>>13492864Skyscrapers have this image of being a very efficient way of living, but they really aren't.
Getting people in and out is a pain in the ass and you need to waste tons of space for elevators.
Getting clean water in and sewage out is tricky and expensive due to hydrostatic pressure. The pumps and pressure relief valves you need for that are once again a waste of space and energy.
Every single pump and pressure relief valve is also a possible point of failure in the system.
Also most of these "biggest skyscraper known to man" projects often end up half empty because nobody wants to live there.

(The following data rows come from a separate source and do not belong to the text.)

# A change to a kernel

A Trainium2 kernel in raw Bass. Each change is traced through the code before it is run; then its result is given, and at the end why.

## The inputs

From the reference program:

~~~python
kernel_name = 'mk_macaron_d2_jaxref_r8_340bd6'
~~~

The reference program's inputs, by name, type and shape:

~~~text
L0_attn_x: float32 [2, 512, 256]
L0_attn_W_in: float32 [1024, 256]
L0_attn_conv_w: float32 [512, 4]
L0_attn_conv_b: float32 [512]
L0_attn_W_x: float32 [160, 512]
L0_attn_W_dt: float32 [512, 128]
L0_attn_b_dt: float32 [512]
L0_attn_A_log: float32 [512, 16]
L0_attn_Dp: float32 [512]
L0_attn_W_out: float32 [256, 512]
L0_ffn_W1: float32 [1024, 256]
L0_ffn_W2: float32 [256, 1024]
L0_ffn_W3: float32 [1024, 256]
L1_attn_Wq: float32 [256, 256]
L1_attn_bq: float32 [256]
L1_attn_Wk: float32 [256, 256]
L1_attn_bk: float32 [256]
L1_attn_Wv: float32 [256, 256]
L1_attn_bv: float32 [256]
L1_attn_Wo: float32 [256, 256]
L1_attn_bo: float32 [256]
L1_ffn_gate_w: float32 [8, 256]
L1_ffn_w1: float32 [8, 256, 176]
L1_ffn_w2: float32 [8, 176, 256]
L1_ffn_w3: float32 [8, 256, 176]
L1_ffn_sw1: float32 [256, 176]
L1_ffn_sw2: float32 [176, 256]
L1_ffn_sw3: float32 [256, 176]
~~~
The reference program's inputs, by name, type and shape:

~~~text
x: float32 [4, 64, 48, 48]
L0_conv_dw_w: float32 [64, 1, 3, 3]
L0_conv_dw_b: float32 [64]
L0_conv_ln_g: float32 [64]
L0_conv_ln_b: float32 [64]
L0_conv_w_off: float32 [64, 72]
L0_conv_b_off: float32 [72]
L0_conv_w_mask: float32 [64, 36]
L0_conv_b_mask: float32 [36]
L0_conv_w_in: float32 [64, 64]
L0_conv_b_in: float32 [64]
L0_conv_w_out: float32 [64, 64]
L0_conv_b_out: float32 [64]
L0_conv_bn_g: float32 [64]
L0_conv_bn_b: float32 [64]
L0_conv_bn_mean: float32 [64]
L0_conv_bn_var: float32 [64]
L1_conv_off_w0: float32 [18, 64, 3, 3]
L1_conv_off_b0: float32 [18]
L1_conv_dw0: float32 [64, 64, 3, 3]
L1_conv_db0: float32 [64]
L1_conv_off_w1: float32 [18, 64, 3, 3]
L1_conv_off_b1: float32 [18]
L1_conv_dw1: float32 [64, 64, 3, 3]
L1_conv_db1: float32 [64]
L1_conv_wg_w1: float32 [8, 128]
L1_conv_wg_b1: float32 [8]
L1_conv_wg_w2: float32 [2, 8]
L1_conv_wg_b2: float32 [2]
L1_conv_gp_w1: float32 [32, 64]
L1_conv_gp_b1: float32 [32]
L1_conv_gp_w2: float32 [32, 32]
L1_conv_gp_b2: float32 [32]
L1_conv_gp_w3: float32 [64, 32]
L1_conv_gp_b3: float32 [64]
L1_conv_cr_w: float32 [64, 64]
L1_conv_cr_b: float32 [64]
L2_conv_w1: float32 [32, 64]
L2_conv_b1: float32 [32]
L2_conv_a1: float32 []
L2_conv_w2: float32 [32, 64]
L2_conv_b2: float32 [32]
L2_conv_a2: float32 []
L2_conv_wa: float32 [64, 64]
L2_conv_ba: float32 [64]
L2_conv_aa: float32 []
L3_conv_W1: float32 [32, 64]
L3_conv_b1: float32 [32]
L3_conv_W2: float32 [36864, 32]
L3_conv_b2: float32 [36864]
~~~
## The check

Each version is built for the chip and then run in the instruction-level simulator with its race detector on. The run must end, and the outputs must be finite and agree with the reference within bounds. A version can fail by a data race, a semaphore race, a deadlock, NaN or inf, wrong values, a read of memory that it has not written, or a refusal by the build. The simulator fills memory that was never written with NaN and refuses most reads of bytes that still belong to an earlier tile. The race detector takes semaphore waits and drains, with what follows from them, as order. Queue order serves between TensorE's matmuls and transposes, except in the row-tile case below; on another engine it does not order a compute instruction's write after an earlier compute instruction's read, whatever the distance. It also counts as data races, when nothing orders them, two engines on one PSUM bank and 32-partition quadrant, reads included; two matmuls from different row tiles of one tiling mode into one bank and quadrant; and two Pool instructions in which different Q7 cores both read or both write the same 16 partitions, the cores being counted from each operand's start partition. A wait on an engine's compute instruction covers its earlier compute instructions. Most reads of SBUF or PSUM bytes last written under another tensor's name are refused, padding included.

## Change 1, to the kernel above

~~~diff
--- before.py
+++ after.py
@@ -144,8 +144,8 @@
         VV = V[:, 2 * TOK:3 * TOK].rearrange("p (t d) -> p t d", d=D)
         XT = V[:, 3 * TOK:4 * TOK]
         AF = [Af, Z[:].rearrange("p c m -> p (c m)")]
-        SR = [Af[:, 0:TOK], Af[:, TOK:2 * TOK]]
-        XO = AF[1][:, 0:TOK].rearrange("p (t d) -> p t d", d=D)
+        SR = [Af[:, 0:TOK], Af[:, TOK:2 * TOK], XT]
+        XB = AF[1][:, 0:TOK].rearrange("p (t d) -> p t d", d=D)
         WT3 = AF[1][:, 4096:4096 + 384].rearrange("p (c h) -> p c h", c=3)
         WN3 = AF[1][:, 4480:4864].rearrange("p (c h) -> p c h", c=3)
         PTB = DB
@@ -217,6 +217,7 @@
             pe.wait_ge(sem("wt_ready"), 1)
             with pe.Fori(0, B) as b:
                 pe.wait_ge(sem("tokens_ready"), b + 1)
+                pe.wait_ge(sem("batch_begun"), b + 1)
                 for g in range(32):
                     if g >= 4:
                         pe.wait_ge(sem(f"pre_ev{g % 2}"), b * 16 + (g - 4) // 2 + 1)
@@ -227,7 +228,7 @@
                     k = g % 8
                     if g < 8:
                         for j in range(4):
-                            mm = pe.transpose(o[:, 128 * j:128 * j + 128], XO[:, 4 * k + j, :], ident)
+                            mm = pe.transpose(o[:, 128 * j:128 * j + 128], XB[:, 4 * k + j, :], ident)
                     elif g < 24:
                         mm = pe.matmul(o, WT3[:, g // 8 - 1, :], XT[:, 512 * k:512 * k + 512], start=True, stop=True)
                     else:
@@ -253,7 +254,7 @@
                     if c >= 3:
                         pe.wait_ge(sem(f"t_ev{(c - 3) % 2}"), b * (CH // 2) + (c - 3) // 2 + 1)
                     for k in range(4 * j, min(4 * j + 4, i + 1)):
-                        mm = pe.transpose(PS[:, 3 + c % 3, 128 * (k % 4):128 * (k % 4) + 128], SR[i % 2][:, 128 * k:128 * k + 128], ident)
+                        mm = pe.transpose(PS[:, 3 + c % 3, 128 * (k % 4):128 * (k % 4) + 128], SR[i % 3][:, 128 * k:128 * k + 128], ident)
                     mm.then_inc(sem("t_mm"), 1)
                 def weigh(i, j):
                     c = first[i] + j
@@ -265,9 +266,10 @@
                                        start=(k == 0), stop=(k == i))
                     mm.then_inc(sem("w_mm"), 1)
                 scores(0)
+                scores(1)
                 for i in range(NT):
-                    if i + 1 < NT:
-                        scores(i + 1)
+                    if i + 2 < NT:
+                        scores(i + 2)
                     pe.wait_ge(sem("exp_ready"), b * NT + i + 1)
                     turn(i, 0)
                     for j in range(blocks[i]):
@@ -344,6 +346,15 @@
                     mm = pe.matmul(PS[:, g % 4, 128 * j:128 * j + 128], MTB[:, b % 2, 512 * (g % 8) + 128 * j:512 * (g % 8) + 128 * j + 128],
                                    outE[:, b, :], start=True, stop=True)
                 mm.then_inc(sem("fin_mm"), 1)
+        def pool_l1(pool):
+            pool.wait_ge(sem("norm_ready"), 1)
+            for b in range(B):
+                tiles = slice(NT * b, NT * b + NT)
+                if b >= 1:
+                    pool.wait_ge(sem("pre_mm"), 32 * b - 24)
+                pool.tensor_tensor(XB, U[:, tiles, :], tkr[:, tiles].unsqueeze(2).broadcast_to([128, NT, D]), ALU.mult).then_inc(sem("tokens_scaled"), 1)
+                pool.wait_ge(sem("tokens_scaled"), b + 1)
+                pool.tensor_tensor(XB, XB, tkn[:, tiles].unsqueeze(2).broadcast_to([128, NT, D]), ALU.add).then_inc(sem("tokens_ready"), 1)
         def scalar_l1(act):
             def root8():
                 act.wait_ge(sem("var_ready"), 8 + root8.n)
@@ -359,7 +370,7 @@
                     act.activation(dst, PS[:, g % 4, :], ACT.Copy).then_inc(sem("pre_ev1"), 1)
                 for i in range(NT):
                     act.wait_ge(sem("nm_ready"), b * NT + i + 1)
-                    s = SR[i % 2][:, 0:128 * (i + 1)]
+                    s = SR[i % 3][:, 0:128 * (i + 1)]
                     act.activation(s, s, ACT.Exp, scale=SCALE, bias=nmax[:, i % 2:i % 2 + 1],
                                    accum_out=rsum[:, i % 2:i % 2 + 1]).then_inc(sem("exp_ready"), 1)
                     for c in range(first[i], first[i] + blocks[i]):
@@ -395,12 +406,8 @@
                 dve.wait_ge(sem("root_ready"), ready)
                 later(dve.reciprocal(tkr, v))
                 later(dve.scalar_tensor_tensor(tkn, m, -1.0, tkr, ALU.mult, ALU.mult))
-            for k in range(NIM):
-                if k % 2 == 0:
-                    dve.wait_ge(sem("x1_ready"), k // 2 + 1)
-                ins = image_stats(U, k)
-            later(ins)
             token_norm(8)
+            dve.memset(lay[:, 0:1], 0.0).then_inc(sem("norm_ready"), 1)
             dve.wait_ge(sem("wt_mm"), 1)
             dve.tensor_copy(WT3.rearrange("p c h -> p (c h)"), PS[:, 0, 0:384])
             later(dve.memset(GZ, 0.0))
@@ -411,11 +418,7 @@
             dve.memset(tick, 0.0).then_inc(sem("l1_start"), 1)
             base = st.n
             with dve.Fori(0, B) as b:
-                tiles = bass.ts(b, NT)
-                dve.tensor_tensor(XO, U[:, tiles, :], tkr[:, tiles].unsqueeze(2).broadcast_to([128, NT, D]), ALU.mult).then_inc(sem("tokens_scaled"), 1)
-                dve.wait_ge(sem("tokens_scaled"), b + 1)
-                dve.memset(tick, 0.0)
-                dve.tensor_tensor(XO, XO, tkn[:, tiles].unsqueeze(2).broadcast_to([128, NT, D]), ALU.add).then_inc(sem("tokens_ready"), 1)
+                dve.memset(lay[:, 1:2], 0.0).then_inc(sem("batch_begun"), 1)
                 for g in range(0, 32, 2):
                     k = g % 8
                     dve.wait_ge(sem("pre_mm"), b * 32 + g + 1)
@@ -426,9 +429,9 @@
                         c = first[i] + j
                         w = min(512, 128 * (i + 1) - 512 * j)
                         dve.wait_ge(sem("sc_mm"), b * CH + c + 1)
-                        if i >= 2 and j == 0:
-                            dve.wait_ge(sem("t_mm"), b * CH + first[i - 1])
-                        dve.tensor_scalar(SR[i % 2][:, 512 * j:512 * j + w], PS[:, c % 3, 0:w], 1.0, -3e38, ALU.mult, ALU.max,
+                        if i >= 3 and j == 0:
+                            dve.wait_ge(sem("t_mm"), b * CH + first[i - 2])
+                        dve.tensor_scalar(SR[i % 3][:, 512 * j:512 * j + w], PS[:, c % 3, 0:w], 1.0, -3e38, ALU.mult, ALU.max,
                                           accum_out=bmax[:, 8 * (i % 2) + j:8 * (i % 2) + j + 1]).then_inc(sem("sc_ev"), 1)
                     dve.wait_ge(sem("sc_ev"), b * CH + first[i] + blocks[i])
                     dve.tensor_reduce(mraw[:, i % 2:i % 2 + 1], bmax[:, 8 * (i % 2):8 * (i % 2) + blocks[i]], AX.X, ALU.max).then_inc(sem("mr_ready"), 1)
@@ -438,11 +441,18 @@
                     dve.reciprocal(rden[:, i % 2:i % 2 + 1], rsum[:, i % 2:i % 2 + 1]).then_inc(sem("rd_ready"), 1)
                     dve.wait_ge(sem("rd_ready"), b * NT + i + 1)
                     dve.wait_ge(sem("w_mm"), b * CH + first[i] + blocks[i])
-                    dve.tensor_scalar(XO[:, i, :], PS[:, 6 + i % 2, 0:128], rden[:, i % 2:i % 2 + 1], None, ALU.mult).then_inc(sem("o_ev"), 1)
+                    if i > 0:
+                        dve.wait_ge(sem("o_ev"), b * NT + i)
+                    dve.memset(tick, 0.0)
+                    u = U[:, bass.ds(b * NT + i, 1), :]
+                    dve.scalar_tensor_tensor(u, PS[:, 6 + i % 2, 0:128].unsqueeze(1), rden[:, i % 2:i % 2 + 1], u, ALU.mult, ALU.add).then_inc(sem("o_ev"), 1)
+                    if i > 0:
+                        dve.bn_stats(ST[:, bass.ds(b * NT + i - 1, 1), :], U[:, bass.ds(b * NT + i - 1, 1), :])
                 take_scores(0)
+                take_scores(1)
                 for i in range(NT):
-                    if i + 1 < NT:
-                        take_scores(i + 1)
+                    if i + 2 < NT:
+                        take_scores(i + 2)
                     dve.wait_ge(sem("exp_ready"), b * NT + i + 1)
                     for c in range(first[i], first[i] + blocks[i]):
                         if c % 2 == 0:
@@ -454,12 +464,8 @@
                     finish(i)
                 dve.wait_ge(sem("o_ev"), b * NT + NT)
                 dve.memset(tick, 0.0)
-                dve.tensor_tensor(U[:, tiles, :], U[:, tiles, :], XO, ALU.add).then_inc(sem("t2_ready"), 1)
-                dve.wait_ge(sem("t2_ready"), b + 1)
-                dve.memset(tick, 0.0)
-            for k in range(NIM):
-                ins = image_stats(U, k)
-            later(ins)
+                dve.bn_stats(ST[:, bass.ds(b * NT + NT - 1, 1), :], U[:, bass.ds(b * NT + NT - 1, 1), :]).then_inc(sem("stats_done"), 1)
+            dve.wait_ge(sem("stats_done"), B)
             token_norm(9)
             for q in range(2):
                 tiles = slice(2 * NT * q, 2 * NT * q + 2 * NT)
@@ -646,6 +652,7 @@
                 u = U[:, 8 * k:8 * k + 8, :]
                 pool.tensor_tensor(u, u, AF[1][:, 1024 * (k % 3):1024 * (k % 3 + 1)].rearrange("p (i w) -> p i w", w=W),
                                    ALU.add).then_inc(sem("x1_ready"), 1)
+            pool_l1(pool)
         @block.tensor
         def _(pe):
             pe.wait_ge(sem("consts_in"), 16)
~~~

Most of these problems apply to tower arcologies just as much as they apply to skyscrapers. Also if that one large building fails for some reason (natural disaster, or just deterioration over time), then you'll have to replace the entire thing, which would be incredibly inconvenient. Compare that to a densely populated city, where you just regularly demolish old buildings and replace them with new ones, thus keeping the city as a whole alive and running.
If your goal is to contain mankind into dense centers of civilization, then you don't even need arcologies either. If you just copy-pasted manhattan, for example, you could fit 9 billion people into an area of about half the size of texas. Surely that's sufficient for your purposes?
Building ridiculously tall buildings is only done to flex on your fellow billionaire CEOs, it serves no practical purpose.